To prepare the discs for use in ResidualVM, I copied the contents of the Monkey4 directory on both discs to my hard drive. As noted here, you must rename Textures/FullMonkeyMap.imt however, I found that both CD’s files must be renamed, not just the file on disc 2. So, for disc 1, the file must be renamed to Textures/FullMonkeyMap1.imt and for disc 2, the file must be renamed to Textures/FullMonkeyMap2.imt. When copying the files, make sure that you copy the .m4b files from the MonkeyInstall directory as well! Finally, I found that the voiceAll.m4b file must be copied from disc 1, the copy from disc 2 causes an MD5 error. Also remember that you may need to copy the patch (if needed) and the data file from the Residual project into your EMI data directory.
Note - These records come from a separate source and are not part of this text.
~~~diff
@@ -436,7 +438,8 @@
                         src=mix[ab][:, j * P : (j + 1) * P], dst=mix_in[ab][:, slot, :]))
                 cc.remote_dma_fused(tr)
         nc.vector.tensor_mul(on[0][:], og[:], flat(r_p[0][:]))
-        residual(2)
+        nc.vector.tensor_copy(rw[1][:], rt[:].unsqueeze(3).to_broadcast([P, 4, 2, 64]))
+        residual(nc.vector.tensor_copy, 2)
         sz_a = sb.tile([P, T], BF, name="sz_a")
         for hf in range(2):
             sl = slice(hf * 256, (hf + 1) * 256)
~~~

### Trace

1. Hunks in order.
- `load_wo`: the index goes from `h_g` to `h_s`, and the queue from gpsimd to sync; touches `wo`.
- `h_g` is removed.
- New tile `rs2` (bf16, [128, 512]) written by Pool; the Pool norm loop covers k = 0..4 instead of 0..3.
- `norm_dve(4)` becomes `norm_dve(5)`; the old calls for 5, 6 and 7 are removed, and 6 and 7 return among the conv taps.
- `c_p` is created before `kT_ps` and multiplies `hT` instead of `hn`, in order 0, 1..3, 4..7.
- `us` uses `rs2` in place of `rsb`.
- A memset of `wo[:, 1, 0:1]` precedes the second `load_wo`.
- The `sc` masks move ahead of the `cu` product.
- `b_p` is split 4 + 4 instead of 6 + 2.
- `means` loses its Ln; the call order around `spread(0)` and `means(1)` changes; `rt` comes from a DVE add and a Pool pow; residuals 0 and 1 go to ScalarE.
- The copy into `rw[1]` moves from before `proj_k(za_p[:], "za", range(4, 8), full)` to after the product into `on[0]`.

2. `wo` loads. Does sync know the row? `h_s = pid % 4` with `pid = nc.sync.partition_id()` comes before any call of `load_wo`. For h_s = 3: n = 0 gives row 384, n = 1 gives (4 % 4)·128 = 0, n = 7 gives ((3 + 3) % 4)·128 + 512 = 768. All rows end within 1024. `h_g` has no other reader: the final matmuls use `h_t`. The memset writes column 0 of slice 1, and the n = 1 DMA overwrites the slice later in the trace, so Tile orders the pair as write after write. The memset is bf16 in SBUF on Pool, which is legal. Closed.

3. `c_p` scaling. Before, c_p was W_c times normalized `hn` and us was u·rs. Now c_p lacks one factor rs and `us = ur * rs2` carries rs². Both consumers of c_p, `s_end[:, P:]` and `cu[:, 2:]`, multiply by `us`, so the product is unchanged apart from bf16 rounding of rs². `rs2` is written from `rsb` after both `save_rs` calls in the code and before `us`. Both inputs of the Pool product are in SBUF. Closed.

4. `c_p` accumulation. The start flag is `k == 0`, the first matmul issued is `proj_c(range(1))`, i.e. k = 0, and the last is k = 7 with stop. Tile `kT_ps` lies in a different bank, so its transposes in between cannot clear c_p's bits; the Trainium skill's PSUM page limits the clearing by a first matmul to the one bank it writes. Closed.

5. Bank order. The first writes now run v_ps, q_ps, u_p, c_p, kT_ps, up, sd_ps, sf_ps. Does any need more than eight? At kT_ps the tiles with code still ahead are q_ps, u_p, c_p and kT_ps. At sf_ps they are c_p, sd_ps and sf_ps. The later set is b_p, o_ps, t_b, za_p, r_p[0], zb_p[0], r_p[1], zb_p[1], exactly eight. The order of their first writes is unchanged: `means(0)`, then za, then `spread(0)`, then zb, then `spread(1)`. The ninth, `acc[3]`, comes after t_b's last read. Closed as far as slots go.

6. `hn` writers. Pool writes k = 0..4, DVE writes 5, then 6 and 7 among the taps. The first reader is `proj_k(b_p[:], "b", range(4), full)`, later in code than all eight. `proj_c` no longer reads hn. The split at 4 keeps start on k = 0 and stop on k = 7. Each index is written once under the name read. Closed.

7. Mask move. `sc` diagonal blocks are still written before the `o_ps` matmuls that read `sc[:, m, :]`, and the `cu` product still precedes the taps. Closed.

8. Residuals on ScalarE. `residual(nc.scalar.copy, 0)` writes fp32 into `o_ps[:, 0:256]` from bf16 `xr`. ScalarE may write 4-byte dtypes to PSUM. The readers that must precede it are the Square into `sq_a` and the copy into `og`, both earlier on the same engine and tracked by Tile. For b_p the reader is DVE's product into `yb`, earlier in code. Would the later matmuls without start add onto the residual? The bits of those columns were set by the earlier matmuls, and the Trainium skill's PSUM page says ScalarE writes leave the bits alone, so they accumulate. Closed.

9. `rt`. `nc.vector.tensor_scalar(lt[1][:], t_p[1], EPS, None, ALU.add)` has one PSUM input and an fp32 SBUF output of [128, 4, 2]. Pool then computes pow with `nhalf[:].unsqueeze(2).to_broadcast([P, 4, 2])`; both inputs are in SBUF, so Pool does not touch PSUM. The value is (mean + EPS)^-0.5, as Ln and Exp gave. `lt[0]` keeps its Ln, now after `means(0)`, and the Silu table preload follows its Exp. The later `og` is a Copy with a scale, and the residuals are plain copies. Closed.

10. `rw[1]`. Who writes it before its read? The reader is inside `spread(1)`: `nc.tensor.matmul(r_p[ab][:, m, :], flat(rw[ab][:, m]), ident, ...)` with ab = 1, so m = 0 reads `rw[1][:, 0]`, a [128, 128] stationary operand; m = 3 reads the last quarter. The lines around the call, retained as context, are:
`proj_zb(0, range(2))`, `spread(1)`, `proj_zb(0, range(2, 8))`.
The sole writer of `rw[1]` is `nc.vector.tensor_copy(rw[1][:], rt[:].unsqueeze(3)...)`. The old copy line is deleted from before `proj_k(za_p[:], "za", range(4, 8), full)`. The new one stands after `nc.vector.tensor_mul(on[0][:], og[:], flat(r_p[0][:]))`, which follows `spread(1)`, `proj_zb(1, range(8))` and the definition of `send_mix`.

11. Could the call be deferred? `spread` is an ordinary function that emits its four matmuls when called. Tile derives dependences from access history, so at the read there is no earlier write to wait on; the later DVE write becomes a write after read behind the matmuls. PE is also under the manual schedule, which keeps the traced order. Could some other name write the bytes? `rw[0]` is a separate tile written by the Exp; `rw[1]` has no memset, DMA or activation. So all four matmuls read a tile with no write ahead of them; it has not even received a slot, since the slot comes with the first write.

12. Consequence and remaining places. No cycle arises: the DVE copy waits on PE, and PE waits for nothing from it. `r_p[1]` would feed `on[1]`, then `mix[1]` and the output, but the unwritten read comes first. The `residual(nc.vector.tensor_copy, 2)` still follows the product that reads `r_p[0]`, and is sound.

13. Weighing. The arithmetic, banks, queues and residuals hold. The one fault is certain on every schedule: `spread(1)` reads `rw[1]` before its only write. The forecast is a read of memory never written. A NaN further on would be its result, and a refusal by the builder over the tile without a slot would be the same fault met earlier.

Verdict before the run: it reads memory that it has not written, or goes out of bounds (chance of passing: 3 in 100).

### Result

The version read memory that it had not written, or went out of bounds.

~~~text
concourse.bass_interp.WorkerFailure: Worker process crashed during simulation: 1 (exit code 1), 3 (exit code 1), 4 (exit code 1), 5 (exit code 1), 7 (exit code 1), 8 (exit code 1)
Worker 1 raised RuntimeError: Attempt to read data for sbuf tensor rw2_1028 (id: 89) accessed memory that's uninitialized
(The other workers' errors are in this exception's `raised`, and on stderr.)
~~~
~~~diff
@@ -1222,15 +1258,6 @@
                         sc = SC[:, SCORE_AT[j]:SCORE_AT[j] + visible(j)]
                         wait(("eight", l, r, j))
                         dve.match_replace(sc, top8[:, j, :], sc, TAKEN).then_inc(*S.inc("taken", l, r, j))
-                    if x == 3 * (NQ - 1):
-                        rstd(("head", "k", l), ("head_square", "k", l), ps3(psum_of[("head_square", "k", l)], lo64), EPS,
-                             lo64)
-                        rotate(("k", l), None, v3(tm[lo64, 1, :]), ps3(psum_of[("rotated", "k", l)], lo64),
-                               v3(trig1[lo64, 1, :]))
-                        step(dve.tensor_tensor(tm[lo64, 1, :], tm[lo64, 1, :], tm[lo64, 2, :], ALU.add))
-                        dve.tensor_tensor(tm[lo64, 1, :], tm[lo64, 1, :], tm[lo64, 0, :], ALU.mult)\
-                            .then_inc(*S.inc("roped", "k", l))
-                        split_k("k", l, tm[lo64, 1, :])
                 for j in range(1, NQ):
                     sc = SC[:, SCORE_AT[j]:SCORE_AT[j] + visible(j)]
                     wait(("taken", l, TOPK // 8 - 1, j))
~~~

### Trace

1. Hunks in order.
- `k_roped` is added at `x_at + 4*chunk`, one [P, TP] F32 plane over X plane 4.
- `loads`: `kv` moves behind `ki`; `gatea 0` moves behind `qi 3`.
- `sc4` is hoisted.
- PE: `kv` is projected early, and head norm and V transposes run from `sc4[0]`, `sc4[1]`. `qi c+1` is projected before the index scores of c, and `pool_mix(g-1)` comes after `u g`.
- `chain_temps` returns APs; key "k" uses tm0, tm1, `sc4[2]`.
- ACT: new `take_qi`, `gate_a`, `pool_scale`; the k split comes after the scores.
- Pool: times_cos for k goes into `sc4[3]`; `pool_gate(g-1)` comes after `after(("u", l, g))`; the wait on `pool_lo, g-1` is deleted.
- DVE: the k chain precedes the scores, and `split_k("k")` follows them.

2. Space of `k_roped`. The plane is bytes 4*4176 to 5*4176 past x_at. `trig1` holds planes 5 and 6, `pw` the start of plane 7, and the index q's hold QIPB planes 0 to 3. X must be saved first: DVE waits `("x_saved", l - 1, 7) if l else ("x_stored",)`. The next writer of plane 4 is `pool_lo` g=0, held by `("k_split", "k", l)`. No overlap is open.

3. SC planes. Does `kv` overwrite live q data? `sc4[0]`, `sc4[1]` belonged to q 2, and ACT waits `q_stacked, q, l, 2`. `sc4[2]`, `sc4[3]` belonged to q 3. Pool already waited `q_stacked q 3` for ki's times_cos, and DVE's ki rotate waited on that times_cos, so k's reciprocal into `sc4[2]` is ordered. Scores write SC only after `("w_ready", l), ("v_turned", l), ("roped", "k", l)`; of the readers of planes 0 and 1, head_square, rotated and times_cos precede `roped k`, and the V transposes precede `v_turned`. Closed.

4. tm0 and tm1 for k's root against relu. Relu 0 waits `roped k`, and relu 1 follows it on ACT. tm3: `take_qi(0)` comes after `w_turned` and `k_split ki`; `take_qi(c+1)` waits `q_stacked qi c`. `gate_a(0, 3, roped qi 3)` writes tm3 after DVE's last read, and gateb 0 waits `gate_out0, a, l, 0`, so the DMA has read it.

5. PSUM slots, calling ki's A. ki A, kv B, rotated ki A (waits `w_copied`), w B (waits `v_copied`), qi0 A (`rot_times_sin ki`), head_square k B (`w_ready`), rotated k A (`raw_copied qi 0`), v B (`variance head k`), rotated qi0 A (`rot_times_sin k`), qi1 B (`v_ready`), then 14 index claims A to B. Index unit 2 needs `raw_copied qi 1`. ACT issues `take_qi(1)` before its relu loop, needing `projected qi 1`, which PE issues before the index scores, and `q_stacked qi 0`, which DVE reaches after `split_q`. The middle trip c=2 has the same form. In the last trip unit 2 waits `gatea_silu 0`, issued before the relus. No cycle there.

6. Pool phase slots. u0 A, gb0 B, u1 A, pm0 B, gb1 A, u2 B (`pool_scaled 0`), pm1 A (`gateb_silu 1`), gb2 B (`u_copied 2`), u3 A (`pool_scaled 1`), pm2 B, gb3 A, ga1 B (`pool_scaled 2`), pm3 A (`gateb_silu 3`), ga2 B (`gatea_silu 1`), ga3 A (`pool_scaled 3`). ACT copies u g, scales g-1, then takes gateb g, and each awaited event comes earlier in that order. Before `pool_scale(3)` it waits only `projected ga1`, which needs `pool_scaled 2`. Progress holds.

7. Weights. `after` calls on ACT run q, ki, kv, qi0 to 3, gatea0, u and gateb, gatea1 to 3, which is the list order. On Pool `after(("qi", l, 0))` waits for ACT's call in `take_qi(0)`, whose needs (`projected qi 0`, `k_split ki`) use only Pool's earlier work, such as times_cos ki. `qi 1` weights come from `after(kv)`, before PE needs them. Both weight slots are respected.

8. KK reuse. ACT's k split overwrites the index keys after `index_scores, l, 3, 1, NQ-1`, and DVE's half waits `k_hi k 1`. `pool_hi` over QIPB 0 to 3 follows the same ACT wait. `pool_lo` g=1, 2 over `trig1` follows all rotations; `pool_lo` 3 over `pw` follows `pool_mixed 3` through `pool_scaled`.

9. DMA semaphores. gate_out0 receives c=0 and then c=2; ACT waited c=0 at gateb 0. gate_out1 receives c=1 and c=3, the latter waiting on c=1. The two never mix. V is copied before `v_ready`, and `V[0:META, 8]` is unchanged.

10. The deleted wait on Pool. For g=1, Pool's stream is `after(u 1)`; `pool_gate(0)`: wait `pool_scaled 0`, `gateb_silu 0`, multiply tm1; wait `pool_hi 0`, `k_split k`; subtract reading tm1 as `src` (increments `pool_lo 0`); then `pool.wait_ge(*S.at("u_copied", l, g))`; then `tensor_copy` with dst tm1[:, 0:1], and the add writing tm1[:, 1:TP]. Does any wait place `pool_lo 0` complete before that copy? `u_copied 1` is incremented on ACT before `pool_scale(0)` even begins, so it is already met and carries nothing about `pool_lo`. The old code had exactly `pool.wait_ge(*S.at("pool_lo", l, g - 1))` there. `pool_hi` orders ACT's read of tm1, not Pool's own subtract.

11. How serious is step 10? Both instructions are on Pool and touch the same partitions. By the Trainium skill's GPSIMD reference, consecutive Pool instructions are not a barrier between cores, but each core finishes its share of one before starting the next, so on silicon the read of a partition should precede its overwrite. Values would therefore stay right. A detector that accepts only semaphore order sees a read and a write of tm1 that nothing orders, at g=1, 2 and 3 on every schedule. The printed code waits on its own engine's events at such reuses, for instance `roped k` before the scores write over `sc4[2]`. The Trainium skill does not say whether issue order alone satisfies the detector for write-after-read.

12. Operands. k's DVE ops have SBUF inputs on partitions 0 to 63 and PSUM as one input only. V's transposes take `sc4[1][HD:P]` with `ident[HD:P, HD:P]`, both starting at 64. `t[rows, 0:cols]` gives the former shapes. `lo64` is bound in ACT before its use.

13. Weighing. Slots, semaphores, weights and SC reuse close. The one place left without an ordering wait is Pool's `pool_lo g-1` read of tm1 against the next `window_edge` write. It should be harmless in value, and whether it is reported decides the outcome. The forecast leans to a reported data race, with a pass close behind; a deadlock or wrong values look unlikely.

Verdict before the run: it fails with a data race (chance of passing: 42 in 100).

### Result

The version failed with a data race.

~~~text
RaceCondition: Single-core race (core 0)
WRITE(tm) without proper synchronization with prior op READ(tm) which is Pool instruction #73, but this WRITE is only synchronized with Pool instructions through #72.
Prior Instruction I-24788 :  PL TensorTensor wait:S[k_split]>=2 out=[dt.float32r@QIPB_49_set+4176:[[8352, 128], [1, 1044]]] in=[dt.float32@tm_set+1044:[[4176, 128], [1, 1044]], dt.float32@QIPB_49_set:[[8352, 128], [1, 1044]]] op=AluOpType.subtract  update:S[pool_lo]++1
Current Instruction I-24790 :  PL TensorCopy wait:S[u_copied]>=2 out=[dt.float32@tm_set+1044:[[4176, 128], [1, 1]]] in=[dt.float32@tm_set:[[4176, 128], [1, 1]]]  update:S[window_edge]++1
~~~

Okay, so now, we have the game data files. Great! The next step is to fetch the ResidualVM source code and build it by following these directions. That wasn’t too bad! It compiled cleanly on the first try with no issues. I started up the build and set it up by adding a game and pointing it at the location I stored the data files.

Setting Up the Game

Now, I crossed my fingers and started up the game and it worked! Kind of:

There’s something missing here…

It was apparent that there is an issue with fading between images, resulting in weird output like this. A bug to add to the list! However, things actually work a whole lot better than this first impression would seem. I was able to complete the whole first act (Act 0?) without any game breaking bugs. There were plenty of issues, such as the hot coal floating around like mad and the wick on the cannon not burning away, but the game was playable. Great!

Guybrush Threepwood at his polygonal best

So, where to from here? Helpfully, the current build prints out a large number of debugging messages from the Lua interpreter pointing out places where there is missing code. I decided to pick one and see if I could figure out what needed to be in this function. But that’s for the next entry, this one has gone on long enough.